All lines below containing the string "giving" are to be copied.

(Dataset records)
= Beginning of Section =
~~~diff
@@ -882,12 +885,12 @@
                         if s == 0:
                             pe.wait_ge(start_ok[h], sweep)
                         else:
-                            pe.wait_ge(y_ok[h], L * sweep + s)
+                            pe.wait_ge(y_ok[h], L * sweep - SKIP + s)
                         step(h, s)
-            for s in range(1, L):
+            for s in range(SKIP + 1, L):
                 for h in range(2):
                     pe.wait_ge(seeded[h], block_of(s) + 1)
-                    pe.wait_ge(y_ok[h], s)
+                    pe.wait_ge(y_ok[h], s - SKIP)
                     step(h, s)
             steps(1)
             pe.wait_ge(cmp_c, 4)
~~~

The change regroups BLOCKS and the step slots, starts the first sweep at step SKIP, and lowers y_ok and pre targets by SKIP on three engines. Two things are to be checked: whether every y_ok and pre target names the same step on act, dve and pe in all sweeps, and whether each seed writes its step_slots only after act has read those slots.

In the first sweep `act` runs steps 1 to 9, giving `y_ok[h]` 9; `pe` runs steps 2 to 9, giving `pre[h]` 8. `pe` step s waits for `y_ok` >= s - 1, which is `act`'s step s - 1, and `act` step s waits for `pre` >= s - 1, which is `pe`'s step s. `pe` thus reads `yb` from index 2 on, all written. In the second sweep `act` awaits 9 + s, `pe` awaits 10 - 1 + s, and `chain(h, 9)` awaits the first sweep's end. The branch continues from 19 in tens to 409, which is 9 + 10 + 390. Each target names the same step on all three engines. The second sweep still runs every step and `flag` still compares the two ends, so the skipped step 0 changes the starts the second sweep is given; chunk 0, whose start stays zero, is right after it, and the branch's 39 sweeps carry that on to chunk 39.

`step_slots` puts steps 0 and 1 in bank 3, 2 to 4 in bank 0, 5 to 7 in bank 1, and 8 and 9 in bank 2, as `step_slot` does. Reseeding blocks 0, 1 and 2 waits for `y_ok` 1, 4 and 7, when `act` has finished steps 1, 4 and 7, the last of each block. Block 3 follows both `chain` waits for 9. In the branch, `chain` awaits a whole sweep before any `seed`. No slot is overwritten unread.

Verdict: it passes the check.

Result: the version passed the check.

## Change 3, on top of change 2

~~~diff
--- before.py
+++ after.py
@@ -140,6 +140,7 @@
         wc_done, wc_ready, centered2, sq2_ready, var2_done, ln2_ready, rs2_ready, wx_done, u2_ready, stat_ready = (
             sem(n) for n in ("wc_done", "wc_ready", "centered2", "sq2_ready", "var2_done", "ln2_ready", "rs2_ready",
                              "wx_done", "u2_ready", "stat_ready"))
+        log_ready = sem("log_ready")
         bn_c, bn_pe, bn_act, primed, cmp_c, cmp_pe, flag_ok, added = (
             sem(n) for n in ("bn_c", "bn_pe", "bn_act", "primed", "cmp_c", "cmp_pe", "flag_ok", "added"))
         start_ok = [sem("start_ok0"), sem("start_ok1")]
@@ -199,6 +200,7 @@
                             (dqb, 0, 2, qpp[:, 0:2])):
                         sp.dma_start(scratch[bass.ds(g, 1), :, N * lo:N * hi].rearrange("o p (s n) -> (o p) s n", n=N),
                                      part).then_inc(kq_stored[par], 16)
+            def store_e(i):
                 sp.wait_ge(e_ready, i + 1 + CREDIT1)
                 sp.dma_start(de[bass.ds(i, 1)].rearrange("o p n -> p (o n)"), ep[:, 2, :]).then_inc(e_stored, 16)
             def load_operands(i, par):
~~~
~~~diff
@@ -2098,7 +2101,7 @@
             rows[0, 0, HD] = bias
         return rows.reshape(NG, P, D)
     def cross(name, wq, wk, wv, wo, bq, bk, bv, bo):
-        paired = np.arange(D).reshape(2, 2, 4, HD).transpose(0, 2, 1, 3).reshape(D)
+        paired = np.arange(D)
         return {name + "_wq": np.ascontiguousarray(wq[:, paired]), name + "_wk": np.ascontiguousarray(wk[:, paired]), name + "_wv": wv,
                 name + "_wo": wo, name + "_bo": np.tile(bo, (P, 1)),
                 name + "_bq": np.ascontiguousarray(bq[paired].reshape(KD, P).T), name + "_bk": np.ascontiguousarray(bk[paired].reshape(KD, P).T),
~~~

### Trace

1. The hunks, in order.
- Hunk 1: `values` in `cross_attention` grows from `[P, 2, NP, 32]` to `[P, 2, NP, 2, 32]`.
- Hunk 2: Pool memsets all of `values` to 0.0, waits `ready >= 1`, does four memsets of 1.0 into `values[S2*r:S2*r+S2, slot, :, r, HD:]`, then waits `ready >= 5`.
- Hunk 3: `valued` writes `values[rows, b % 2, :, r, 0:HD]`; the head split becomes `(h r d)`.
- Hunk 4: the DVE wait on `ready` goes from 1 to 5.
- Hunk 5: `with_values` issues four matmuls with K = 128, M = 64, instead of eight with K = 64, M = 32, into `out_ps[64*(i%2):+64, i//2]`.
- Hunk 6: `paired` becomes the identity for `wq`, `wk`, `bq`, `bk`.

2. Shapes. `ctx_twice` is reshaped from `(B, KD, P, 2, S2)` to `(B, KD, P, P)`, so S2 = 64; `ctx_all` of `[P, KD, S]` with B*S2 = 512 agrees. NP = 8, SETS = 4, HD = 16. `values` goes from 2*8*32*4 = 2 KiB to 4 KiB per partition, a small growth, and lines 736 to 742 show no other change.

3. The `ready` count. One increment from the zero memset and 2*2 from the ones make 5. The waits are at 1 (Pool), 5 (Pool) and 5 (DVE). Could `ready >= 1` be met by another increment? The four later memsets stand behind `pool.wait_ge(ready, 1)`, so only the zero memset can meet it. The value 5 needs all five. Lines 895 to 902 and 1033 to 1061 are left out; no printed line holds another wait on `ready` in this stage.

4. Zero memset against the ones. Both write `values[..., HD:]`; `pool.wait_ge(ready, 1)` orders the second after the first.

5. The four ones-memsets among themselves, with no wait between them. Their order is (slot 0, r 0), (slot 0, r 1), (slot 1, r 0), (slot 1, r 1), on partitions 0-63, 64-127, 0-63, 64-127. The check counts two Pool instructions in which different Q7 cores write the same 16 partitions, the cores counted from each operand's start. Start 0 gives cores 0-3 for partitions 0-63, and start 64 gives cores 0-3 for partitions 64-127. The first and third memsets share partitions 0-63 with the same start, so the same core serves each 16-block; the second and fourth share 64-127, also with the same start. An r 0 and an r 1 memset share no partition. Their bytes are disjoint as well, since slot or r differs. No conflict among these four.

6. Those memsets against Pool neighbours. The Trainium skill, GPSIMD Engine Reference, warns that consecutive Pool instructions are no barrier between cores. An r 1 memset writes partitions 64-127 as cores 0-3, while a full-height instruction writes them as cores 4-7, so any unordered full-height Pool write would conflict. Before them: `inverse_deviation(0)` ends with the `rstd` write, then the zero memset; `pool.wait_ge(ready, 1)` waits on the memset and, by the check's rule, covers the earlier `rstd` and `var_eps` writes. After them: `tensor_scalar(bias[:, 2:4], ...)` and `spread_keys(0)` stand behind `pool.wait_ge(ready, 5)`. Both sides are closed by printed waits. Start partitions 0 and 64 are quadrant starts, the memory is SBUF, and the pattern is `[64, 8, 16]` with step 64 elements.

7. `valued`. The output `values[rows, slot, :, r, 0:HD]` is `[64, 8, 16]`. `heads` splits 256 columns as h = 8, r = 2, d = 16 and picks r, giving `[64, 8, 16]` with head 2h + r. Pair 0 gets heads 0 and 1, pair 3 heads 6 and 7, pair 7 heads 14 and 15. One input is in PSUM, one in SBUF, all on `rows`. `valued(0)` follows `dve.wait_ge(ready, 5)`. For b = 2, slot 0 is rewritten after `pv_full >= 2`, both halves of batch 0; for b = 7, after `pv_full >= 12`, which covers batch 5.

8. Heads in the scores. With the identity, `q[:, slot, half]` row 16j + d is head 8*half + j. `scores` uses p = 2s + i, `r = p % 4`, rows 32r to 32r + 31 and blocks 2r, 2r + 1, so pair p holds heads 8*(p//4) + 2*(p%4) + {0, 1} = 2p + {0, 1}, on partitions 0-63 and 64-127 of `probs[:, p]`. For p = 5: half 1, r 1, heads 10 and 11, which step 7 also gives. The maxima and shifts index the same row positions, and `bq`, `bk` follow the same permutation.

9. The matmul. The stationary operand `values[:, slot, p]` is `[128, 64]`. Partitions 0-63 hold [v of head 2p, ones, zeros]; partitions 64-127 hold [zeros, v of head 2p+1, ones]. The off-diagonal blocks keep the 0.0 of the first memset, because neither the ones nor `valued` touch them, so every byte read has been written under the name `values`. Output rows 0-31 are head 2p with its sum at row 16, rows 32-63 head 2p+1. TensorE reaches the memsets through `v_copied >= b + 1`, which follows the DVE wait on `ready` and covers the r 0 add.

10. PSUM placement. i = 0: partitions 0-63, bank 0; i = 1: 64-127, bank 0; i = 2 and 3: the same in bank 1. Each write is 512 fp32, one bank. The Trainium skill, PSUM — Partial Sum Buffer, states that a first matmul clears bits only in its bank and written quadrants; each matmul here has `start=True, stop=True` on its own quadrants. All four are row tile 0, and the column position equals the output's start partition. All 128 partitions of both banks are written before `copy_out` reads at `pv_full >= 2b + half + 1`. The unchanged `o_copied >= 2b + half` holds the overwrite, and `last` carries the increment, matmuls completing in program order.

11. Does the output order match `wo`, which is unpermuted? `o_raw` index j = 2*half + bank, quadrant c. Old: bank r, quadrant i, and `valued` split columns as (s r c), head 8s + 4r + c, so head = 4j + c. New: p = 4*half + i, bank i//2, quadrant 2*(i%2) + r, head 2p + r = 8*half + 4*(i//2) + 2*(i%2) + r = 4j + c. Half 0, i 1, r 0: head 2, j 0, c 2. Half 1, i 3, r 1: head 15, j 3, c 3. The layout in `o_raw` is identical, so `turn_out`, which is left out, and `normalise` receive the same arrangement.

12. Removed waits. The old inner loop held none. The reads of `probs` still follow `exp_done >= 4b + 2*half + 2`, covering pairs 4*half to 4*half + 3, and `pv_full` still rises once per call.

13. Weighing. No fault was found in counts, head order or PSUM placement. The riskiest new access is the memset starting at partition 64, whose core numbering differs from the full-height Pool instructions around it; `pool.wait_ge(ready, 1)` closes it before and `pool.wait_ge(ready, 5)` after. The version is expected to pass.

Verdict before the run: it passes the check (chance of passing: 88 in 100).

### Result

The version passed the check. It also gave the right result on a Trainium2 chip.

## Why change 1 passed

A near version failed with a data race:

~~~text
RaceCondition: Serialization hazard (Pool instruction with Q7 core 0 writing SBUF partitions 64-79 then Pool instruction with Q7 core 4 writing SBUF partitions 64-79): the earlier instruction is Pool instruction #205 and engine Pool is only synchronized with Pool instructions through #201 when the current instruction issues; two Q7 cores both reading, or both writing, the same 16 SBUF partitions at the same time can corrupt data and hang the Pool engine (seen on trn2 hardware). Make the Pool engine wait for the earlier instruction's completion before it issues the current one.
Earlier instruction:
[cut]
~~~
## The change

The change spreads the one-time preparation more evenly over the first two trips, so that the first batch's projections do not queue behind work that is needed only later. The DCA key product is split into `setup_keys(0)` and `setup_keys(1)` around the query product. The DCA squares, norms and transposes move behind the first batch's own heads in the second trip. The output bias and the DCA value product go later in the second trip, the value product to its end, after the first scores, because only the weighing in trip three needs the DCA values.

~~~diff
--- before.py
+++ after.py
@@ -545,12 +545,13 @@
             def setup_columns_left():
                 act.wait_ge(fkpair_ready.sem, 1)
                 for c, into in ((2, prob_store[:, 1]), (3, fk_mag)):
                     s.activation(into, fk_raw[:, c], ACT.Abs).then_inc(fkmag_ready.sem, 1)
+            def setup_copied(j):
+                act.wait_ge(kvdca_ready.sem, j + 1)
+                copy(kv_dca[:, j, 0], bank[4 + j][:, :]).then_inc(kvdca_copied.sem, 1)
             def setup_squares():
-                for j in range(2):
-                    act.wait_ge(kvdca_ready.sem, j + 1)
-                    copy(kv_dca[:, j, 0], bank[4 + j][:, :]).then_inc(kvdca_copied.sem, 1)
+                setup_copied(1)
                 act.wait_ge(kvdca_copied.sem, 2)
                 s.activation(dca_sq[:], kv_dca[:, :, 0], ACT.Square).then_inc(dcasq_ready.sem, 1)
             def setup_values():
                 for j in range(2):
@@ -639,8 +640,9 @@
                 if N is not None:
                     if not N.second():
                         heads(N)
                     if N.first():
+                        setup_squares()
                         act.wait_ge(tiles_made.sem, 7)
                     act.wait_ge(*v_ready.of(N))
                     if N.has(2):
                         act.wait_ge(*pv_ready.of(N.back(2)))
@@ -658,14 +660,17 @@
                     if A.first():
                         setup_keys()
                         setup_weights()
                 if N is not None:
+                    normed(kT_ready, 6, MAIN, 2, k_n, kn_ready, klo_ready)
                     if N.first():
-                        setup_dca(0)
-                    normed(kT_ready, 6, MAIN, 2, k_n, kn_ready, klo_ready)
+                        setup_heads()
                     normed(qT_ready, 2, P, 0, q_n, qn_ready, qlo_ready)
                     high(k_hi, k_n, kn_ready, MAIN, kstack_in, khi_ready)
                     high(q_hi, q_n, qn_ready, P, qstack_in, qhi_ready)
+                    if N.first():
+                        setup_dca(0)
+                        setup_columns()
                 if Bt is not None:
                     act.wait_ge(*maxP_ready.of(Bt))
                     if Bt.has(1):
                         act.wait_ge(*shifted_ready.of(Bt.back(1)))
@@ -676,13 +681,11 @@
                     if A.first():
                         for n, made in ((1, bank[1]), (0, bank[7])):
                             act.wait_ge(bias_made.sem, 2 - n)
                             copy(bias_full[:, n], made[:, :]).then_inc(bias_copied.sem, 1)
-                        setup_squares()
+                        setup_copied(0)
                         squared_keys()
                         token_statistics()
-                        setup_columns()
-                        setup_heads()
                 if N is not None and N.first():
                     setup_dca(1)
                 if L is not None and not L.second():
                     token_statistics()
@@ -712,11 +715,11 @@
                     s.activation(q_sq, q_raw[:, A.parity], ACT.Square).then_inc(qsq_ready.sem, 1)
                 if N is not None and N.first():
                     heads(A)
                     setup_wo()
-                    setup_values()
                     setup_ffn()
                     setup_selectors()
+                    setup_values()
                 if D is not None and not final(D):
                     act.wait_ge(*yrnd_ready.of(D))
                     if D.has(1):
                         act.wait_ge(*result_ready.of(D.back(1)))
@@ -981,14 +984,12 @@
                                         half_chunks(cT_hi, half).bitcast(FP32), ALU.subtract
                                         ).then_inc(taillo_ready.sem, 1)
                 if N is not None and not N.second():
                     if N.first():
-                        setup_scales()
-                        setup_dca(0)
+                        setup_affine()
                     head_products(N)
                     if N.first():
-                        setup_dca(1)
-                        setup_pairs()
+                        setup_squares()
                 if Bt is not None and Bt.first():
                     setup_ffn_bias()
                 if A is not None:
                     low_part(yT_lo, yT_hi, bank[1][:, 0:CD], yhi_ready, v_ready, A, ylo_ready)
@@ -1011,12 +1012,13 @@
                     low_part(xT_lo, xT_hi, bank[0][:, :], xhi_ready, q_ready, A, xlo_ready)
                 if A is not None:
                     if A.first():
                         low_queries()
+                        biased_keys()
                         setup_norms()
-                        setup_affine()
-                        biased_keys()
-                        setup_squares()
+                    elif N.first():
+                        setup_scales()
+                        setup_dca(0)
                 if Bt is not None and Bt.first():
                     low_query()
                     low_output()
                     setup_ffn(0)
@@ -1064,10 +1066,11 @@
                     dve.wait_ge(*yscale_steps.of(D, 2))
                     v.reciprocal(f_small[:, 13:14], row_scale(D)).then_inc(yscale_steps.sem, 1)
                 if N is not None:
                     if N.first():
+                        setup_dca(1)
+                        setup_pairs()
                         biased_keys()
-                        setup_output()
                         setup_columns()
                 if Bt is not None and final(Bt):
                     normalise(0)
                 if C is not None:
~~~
= End of Section =
* **YOUR SOLUTION**:
In the first sweep `act` runs steps 1 to 9, giving `y_ok[h]` 9; `pe` runs steps 2 to 9, giving `pre[h]` 8. `pe` step s waits for `y_ok` >= s - 1, which is `act`'s step s - 1, and `act` step s waits for `pre` >= s - 1, which is `pe`'s step s. `pe` thus reads `yb` from index 2 on, all written. In the second sweep `act` awaits 9 + s, `pe` awaits 10 - 1 + s, and `chain(h, 9)` awaits the first sweep's end. The branch continues from 19 in tens to 409, which is 9 + 10 + 390. Each target names the same step on all three engines. The second sweep still runs every step and `flag` still compares the two ends, so the skipped step 0 changes the starts the second sweep is given; chunk 0, whose start stays zero, is right after it, and the branch's 39 sweeps carry that on to chunk 39.
7. `valued`. The output `values[rows, slot, :, r, 0:HD]` is `[64, 8, 16]`. `heads` splits 256 columns as h = 8, r = 2, d = 16 and picks r, giving `[64, 8, 16]` with head 2h + r. Pair 0 gets heads 0 and 1, pair 3 heads 6 and 7, pair 7 heads 14 and 15. One input is in PSUM, one in SBUF, all on `rows`. `valued(0)` follows `dve.wait_ge(ready, 5)`. For b = 2, slot 0 is rewritten after `pv_full >= 2`, both halves of batch 0; for b = 7, after `pv_full >= 12`, which covers batch 5.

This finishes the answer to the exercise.